Copy exactly the lines of the data below that run from the line holding "The version passed the check." through the line holding "The build, the", both ends included.

Stored items from a collection –
•••••
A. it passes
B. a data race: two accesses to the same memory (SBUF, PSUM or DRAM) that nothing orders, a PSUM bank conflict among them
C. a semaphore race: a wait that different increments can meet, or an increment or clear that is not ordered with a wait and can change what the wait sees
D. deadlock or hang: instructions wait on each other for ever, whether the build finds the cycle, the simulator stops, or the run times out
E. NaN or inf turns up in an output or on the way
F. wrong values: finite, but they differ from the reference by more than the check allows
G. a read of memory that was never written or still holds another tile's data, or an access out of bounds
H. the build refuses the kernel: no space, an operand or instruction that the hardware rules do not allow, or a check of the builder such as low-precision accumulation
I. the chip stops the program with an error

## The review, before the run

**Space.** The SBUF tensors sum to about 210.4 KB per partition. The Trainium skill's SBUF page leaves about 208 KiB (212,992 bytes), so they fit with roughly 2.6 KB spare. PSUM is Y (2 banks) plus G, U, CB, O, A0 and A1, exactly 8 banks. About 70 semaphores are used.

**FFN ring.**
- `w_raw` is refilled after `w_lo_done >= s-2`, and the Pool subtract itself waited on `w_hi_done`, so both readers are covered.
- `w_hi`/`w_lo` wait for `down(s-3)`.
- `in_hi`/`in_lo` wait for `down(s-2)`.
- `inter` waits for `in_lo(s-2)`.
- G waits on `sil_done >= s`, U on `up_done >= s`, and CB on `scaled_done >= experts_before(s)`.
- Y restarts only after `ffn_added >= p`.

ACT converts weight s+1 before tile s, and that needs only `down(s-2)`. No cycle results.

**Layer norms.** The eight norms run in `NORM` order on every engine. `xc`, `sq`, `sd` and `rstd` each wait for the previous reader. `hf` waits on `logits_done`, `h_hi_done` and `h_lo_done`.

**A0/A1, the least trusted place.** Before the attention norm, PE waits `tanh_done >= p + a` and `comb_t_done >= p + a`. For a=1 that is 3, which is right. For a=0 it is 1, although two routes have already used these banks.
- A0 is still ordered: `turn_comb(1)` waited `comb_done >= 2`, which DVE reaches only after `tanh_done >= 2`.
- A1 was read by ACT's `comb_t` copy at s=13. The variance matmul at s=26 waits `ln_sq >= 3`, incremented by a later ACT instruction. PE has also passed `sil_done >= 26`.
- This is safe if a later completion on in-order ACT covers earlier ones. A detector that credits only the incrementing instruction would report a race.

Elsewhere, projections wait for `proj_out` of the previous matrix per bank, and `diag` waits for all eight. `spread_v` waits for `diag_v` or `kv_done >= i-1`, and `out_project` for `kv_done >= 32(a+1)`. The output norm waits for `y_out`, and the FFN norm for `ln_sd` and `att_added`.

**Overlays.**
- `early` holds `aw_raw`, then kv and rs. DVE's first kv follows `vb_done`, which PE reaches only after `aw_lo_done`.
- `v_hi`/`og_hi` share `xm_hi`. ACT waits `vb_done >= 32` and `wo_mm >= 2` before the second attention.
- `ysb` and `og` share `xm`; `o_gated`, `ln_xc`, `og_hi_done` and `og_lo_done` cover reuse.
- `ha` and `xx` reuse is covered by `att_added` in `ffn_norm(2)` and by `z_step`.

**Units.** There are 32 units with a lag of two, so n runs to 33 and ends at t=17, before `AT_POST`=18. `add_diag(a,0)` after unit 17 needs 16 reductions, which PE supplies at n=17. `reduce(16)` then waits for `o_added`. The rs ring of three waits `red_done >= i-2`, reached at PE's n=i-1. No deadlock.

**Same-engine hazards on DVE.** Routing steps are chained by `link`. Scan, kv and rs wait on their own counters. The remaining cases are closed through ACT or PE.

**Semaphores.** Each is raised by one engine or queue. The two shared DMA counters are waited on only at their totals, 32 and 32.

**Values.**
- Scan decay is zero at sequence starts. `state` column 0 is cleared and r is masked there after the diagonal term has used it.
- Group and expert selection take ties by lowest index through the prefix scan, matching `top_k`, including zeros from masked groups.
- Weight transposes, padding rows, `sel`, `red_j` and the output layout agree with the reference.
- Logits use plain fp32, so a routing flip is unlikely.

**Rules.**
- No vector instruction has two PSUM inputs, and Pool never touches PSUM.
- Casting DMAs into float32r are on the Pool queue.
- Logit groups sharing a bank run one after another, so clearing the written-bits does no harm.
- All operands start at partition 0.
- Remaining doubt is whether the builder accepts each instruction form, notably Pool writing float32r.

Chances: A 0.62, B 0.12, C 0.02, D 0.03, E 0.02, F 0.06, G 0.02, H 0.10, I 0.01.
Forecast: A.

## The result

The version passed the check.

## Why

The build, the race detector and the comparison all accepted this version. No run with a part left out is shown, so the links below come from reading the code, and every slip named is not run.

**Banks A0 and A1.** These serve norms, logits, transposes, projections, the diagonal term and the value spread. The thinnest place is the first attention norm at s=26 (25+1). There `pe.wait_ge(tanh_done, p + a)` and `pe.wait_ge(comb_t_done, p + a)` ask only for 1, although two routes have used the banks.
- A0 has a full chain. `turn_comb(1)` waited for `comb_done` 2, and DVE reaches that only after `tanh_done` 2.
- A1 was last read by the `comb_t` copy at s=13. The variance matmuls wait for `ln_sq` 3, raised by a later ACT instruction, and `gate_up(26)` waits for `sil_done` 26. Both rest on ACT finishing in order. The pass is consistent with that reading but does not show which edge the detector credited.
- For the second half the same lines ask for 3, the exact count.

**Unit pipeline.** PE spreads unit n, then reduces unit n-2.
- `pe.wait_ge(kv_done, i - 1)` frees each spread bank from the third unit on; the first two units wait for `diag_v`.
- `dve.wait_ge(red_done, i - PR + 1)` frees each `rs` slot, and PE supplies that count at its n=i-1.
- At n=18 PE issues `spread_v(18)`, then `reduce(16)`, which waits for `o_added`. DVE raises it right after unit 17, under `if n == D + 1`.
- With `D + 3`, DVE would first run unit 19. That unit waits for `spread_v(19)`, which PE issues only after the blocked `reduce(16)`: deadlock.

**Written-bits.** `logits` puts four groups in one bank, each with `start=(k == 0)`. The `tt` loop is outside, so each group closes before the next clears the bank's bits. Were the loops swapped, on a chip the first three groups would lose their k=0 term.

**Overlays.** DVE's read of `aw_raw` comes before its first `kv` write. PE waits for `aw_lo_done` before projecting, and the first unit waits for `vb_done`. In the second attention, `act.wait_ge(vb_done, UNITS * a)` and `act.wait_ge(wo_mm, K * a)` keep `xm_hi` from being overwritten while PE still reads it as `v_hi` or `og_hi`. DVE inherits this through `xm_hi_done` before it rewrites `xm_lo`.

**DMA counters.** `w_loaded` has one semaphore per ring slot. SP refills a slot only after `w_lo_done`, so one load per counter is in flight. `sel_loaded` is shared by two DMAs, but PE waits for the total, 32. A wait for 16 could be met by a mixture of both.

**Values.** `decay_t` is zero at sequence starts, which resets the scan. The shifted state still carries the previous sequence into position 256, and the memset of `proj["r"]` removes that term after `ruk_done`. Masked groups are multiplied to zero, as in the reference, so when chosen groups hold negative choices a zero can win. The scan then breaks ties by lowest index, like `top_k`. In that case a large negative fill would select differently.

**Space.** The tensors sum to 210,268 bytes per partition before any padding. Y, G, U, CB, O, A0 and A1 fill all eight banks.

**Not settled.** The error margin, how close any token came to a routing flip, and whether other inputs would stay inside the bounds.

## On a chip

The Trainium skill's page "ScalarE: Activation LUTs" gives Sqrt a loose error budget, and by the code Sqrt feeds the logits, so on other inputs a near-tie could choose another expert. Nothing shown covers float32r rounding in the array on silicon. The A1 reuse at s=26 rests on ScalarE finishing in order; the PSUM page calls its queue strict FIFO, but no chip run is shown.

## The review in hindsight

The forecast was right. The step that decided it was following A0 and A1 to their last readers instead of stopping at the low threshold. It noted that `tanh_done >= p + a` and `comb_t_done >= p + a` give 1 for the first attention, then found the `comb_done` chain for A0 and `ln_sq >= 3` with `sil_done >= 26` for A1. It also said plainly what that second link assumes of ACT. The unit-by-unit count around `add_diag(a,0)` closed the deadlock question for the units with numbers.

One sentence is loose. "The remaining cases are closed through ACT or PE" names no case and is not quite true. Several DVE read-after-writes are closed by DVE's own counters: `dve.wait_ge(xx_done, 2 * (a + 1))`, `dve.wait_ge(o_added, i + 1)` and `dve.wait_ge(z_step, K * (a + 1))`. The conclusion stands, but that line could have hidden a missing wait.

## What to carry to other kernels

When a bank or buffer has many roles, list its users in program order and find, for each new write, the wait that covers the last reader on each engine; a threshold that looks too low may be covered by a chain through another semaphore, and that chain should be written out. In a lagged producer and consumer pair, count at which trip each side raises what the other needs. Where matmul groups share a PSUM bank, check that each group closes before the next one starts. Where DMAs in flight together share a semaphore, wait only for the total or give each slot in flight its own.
•••••
Problem solution –
The version passed the check.

## Why

The build, the race detector and the comparison all accepted this version. No run with a part left out is shown, so the links below come from reading the code, and every slip named is not run.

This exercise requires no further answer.